Through the second programme, agreed in March 2012, the EU and the IMF disbursed an additional €153.8bn. This time the EU channeled the money through the European Financial Stability Facility (EFSF), an emergency backstop created in June 2010. After six months of tension between Greece’s creditors and the government of Alexis Tsipras and his finance minister Yanis Varoufakis, which came to power in January 2015, a third bailout plan was agreed in July 2015 .
Though €86bn was earmarked, the third programme will end on Monday with €61.9bn disbursed through the European Stability Mechanism (ESM), a permanent eurozone emergency fund established in October 2012. The last disbursement, of €15bn, was made on 6 August. The IMF participated in the last bailout only as a support institution, without lending money. Since then, the Washington-based institution has warned against future risks on Greece’s debt.
During the third bailout, the IMF, European creditor institutions – the European Commission, the European Central Bank, the ESM – and eurozone finance ministers agreed on a series of debt-relief measures. The goal was not to reduce the amount of the debt itself. This was done in 2012 when private creditors lost more than €100bn through a debt write-down – also called haircut. But a consequence was to scare investors from lending more money to Greece or other fragile eurozone countries.

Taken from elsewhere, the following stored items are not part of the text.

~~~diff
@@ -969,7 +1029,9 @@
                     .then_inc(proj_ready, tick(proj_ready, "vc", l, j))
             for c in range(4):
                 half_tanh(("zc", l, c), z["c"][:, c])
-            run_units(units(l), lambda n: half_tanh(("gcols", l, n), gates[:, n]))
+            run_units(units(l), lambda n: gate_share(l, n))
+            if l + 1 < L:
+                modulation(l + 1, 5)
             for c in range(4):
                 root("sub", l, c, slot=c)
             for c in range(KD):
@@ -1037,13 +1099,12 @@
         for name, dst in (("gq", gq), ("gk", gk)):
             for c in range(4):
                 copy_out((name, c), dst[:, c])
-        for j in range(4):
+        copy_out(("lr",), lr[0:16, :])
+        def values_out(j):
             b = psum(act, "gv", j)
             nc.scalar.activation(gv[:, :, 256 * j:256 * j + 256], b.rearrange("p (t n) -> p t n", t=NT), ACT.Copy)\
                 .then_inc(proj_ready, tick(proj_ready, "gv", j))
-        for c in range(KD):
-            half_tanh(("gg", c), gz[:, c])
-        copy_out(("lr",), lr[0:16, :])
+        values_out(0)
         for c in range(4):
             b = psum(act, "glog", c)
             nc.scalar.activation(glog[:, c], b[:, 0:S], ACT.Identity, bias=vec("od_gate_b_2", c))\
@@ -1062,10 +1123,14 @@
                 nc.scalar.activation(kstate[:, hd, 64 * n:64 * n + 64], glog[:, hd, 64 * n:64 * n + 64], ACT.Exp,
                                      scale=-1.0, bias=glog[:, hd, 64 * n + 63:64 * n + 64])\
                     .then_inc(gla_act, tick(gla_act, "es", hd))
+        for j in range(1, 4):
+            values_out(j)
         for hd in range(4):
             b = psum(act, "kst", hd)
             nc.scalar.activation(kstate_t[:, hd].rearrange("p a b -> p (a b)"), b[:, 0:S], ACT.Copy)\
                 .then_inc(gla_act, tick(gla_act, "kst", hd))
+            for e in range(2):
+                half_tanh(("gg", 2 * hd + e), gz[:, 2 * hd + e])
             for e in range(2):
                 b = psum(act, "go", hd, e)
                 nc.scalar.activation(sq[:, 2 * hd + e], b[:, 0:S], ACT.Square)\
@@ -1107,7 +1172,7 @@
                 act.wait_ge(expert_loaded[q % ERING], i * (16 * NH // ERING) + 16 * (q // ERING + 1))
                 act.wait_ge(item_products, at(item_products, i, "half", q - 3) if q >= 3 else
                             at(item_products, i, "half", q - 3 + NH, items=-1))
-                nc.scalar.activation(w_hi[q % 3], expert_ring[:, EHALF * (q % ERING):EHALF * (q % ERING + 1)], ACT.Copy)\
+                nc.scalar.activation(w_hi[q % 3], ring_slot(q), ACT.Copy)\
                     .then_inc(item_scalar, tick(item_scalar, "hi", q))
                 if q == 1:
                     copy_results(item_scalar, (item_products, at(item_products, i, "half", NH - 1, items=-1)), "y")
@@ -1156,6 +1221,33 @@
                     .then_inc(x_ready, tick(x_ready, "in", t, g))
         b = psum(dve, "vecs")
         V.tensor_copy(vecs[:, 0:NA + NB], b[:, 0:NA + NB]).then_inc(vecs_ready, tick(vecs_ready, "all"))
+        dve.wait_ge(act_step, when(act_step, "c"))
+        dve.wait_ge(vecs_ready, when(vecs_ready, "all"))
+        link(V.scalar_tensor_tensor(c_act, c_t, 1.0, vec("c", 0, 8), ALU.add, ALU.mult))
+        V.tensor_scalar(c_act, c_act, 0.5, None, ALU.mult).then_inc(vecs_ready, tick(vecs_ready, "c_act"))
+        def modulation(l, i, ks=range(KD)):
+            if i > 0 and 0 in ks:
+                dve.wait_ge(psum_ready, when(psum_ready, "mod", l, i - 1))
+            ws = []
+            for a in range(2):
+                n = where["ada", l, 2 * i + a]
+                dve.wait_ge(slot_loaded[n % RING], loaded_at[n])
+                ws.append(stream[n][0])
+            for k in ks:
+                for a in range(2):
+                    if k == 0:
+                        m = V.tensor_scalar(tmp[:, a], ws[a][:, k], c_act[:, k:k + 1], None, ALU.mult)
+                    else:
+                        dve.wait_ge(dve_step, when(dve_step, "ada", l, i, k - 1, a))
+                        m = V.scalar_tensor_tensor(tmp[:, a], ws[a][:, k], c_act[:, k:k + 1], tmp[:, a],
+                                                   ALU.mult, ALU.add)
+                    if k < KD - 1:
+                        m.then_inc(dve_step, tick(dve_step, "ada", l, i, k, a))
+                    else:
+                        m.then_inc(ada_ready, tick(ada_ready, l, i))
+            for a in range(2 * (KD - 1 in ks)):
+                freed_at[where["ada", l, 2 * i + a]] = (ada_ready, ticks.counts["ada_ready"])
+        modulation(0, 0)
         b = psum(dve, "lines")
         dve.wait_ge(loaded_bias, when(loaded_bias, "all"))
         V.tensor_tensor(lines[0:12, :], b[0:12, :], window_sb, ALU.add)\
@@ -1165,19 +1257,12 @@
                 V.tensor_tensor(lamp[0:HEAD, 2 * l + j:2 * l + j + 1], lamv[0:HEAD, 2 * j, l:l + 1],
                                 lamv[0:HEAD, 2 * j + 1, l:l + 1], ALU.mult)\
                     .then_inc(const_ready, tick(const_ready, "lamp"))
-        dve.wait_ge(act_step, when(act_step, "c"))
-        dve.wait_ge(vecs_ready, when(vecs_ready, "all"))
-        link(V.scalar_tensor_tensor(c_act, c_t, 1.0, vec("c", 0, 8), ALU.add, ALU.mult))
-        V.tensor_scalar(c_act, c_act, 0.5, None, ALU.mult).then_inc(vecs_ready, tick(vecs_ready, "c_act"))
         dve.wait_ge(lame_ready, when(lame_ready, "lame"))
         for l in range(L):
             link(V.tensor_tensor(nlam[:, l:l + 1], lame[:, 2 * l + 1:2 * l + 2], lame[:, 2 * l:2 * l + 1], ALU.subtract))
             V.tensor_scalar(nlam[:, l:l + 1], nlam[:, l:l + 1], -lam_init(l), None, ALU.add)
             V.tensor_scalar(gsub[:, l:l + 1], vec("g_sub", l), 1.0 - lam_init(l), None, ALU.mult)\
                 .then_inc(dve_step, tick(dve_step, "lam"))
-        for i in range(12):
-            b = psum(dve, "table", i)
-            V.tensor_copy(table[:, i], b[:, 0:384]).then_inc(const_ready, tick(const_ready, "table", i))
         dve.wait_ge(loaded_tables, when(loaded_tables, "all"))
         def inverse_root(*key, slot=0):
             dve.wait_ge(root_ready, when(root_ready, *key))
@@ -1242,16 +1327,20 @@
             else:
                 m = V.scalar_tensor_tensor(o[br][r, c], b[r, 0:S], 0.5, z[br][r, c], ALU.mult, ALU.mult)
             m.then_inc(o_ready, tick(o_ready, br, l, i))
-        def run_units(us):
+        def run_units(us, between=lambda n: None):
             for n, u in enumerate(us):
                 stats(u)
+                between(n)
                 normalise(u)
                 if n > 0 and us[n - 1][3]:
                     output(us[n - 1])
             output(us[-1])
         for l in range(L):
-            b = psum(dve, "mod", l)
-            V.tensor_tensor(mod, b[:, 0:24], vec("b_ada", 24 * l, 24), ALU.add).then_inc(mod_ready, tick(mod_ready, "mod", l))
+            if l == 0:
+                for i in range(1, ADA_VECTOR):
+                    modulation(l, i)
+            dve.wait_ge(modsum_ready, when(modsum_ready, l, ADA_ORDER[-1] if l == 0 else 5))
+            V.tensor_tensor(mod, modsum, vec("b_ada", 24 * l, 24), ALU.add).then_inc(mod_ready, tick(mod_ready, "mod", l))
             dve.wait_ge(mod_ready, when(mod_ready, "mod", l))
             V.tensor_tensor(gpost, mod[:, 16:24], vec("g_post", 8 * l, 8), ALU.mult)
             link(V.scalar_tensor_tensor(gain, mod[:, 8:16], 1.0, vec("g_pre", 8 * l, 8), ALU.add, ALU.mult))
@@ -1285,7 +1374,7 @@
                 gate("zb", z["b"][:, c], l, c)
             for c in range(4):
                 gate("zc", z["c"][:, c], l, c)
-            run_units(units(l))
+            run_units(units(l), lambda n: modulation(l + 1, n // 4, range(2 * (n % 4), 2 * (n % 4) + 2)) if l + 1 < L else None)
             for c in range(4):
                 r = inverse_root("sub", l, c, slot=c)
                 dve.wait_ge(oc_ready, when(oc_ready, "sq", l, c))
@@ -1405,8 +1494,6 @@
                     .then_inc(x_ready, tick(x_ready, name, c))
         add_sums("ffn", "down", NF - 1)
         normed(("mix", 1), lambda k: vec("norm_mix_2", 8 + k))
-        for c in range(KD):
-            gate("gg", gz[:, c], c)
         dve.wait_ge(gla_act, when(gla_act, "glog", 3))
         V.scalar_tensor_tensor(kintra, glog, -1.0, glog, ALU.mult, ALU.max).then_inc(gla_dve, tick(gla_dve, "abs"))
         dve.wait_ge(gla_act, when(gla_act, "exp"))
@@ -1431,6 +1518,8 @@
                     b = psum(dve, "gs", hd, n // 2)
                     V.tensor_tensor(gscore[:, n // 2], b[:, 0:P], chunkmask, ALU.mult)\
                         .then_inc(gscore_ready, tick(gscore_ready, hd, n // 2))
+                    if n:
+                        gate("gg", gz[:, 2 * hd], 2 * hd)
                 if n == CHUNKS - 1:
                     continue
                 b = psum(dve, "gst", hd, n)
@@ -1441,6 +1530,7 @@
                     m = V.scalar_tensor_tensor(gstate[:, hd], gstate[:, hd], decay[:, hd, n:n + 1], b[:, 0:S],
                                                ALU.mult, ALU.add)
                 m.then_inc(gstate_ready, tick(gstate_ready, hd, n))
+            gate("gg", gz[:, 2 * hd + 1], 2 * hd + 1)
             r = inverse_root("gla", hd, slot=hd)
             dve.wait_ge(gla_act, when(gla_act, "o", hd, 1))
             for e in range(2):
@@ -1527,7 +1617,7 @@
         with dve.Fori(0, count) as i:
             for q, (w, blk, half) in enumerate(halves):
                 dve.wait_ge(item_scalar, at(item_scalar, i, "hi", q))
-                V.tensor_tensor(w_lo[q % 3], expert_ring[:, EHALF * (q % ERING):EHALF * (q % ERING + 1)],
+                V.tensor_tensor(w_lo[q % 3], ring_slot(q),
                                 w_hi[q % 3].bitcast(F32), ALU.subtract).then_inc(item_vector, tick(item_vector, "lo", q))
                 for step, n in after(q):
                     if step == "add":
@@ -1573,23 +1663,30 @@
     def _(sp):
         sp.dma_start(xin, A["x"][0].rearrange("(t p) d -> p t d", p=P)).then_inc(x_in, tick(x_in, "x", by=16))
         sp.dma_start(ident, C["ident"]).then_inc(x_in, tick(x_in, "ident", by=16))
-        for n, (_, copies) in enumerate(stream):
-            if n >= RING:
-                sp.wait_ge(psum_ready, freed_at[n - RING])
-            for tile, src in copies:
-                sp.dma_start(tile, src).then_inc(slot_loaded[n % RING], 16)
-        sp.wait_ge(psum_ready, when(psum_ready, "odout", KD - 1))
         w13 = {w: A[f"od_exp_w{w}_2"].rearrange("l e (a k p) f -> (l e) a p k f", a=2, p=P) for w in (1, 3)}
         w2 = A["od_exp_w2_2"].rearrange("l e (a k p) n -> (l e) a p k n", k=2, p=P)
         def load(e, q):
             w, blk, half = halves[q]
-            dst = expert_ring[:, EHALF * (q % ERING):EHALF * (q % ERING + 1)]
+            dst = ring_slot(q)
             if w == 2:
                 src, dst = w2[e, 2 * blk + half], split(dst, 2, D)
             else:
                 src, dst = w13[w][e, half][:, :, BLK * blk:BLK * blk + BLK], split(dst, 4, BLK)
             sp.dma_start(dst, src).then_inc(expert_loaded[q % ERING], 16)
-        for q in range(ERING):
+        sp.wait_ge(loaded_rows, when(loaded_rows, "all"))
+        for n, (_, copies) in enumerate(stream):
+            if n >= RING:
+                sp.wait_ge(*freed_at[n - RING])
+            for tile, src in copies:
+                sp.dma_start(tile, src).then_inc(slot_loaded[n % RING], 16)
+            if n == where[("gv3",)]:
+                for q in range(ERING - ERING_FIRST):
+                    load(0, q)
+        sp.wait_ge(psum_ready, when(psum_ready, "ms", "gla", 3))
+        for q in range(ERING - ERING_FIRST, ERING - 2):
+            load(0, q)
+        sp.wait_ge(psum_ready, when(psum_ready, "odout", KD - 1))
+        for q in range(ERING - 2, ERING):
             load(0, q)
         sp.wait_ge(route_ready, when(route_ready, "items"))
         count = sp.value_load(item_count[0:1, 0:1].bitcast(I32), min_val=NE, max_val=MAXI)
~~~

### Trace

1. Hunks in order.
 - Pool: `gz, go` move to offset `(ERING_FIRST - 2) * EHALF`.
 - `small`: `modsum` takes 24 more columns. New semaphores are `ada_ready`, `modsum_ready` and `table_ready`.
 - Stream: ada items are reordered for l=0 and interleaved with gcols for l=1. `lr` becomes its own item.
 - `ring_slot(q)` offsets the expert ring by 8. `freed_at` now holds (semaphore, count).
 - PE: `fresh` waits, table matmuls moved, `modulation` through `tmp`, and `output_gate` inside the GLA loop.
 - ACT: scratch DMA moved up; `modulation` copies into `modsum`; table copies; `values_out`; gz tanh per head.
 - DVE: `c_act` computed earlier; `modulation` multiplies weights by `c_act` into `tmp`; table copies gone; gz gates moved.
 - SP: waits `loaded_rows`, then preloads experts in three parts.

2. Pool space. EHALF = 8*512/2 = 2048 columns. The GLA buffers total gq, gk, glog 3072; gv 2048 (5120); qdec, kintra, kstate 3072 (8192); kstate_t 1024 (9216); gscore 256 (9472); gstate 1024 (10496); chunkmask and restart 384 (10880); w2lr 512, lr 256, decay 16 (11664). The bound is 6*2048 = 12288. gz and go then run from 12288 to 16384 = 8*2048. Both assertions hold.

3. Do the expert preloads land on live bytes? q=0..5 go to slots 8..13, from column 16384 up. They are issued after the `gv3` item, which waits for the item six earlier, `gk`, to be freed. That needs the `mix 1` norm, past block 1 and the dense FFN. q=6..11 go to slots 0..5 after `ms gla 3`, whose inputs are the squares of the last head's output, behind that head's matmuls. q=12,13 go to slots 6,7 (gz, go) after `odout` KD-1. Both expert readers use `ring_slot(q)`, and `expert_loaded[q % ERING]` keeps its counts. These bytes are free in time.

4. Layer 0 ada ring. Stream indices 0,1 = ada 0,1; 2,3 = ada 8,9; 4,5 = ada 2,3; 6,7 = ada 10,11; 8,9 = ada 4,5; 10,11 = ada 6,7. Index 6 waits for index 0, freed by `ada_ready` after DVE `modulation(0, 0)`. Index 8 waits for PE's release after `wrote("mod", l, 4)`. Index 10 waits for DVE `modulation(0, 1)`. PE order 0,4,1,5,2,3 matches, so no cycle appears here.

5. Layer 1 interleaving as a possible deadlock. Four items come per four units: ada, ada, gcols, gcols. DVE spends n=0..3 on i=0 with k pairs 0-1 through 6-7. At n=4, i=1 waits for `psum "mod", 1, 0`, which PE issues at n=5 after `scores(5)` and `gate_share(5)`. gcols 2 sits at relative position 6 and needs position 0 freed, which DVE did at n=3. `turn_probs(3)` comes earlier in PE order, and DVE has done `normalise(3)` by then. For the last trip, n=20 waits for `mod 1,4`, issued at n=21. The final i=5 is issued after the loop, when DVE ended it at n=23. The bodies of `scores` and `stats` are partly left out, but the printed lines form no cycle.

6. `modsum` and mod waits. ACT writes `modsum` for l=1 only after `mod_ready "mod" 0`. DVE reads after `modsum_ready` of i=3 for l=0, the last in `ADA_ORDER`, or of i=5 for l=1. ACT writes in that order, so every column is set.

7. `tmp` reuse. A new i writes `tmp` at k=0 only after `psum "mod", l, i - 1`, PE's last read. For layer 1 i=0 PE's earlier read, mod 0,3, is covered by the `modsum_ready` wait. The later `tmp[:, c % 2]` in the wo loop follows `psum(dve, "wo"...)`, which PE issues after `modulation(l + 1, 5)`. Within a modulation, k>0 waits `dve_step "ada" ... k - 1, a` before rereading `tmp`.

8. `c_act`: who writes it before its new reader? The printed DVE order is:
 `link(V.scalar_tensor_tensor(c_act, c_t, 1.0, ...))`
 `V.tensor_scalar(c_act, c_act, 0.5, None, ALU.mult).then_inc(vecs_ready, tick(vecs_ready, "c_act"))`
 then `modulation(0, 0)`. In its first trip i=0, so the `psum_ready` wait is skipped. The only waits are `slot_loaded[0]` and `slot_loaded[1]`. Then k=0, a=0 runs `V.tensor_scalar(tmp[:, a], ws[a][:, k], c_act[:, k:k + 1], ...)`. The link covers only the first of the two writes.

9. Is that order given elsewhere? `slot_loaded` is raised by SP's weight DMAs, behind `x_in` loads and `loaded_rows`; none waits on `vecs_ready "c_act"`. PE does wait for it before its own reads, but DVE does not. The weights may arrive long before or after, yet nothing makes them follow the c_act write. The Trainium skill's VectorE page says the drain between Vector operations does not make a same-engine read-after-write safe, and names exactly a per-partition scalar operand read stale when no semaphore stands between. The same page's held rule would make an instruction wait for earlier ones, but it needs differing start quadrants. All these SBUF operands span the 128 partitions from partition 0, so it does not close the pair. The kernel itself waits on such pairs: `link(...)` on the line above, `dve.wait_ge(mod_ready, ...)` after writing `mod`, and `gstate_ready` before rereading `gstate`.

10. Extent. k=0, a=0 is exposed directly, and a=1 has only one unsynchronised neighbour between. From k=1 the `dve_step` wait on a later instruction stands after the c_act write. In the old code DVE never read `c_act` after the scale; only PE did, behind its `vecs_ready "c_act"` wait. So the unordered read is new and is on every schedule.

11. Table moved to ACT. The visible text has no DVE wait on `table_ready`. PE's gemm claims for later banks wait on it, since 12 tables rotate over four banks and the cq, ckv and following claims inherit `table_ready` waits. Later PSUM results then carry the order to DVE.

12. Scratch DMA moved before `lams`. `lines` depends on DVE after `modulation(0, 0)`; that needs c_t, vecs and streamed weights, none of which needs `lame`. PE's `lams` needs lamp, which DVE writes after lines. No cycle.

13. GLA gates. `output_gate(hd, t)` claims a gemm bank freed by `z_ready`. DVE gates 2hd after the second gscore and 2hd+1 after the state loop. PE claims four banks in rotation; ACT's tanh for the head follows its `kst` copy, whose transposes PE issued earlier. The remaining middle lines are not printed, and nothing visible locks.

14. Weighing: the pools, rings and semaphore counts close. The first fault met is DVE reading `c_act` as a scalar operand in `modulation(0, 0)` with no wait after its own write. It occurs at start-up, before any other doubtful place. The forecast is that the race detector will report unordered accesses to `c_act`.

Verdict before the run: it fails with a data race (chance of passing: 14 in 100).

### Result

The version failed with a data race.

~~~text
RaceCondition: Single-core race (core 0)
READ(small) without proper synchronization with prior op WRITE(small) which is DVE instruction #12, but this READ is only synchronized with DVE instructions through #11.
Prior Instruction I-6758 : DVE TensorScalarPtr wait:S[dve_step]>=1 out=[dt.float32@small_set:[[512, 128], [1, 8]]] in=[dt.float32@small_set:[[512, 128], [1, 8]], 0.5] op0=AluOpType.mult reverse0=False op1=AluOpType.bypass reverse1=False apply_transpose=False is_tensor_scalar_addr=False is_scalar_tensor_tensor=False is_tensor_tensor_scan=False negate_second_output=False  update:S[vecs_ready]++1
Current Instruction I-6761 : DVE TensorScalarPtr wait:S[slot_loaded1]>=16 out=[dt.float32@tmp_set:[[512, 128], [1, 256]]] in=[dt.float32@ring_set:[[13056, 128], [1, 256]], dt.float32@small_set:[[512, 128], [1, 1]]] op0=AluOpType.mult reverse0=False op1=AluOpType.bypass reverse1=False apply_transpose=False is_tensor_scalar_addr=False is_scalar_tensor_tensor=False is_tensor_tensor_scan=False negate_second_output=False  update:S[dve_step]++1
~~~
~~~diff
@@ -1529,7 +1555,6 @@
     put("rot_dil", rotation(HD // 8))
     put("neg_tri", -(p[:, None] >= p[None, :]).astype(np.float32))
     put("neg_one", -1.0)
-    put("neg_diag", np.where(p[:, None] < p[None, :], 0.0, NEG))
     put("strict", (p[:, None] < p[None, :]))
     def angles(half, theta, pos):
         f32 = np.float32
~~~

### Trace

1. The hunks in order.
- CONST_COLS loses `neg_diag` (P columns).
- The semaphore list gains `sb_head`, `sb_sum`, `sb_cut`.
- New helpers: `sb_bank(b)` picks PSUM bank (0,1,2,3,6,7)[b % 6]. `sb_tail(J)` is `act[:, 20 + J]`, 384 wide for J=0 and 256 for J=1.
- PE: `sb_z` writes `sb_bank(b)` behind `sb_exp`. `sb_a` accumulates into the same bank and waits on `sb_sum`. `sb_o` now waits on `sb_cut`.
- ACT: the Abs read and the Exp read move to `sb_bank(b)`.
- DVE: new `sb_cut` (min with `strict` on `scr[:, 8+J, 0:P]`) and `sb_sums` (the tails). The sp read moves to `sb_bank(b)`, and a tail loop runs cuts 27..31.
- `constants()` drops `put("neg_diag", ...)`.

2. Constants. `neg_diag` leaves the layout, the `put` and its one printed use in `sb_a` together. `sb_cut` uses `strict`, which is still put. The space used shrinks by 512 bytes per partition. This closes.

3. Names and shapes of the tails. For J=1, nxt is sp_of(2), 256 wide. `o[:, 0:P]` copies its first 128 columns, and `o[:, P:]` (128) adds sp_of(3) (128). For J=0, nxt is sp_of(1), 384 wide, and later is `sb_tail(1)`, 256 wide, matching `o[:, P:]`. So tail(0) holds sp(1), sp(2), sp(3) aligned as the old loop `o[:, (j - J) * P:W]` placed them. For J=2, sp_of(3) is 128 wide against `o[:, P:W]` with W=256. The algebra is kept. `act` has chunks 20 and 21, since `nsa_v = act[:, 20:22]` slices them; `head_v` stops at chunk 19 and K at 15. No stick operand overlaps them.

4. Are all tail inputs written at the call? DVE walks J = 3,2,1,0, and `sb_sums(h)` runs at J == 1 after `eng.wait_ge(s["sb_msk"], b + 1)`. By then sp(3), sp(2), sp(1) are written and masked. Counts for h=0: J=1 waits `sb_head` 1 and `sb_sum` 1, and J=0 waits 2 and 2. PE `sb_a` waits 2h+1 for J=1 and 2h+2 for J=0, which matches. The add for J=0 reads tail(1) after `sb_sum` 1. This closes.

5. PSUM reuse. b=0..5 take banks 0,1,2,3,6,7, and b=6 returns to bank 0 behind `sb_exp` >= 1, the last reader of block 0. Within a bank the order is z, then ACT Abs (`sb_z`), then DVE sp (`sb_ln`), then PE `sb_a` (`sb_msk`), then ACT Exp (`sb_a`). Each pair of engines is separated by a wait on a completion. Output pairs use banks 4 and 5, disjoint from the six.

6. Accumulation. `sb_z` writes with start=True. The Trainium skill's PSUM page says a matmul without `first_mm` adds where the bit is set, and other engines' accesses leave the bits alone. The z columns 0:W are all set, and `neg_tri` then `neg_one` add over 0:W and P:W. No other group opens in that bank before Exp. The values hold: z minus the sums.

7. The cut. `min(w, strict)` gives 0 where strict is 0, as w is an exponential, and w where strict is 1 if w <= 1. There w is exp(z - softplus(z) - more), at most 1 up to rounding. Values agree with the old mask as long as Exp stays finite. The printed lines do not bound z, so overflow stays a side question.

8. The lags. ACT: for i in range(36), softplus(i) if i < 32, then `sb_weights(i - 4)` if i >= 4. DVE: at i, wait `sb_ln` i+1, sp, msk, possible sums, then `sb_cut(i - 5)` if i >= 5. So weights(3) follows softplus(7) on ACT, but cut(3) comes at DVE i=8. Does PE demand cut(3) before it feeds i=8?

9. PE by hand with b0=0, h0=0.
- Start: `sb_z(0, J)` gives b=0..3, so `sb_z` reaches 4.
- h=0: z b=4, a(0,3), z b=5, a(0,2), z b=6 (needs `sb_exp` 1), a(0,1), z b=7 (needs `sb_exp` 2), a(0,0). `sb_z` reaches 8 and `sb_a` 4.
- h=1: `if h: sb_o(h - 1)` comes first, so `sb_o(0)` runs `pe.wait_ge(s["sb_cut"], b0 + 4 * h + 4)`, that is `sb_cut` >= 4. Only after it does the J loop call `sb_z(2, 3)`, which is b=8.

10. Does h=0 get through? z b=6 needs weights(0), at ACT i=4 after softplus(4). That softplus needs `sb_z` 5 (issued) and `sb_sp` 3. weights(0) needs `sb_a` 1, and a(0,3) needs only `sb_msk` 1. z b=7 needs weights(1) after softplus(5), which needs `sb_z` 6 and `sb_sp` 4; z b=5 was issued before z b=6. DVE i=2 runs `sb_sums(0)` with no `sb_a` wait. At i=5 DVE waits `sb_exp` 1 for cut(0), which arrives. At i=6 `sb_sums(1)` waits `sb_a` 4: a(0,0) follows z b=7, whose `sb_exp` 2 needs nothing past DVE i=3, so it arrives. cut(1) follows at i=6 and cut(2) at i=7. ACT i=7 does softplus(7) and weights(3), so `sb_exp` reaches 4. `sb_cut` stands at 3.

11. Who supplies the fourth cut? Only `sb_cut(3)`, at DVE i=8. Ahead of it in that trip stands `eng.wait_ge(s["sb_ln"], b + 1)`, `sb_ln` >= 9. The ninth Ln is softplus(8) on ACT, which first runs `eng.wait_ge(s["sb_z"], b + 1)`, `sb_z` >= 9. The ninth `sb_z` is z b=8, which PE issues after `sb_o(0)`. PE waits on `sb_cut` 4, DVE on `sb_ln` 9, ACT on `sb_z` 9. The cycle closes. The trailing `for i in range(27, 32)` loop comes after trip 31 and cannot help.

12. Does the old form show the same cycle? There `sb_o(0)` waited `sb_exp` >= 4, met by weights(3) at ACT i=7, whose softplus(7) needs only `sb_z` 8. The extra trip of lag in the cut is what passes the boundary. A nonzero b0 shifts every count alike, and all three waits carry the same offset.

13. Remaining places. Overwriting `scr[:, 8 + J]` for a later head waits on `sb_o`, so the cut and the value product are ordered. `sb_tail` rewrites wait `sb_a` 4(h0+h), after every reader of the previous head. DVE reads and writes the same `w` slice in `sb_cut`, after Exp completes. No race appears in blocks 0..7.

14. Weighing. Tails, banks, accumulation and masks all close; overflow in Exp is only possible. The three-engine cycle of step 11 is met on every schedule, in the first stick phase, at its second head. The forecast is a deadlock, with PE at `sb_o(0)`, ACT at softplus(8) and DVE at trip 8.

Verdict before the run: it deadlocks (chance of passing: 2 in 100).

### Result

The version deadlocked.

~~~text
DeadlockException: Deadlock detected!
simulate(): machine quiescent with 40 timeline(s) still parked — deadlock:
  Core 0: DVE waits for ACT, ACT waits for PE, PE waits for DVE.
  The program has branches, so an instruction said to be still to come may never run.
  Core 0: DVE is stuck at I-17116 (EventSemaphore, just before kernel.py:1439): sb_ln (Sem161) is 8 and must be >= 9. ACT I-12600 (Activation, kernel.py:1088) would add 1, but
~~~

The goal was instead to reduce the burden of the debt for Greece’s finances. In 2017 and last June, Greece’s creditors decided on measures which included mechanisms to limit interest-rate variations, the extension of maturities – the delay to repay loans – and buyout by the ESM of previous loans.
“We can safely say that Greek debt is sustainable going forward,” said Eurogroup president Mario Centeno after the 21 June meeting that agreed all post-programme measures. In the short-term, the IMF and the European Commission agree on the positive effect of debt-relief measures. Both forecast that the Greek debt will be at 188 percent of GDP this year and 169 percent in 2020. The fund says the debt will be down to 151.3 percent in 2023 while the commission expects it to continue decreasing to 136 percent in 2030 – or 149 percent under an “adverse scenario”.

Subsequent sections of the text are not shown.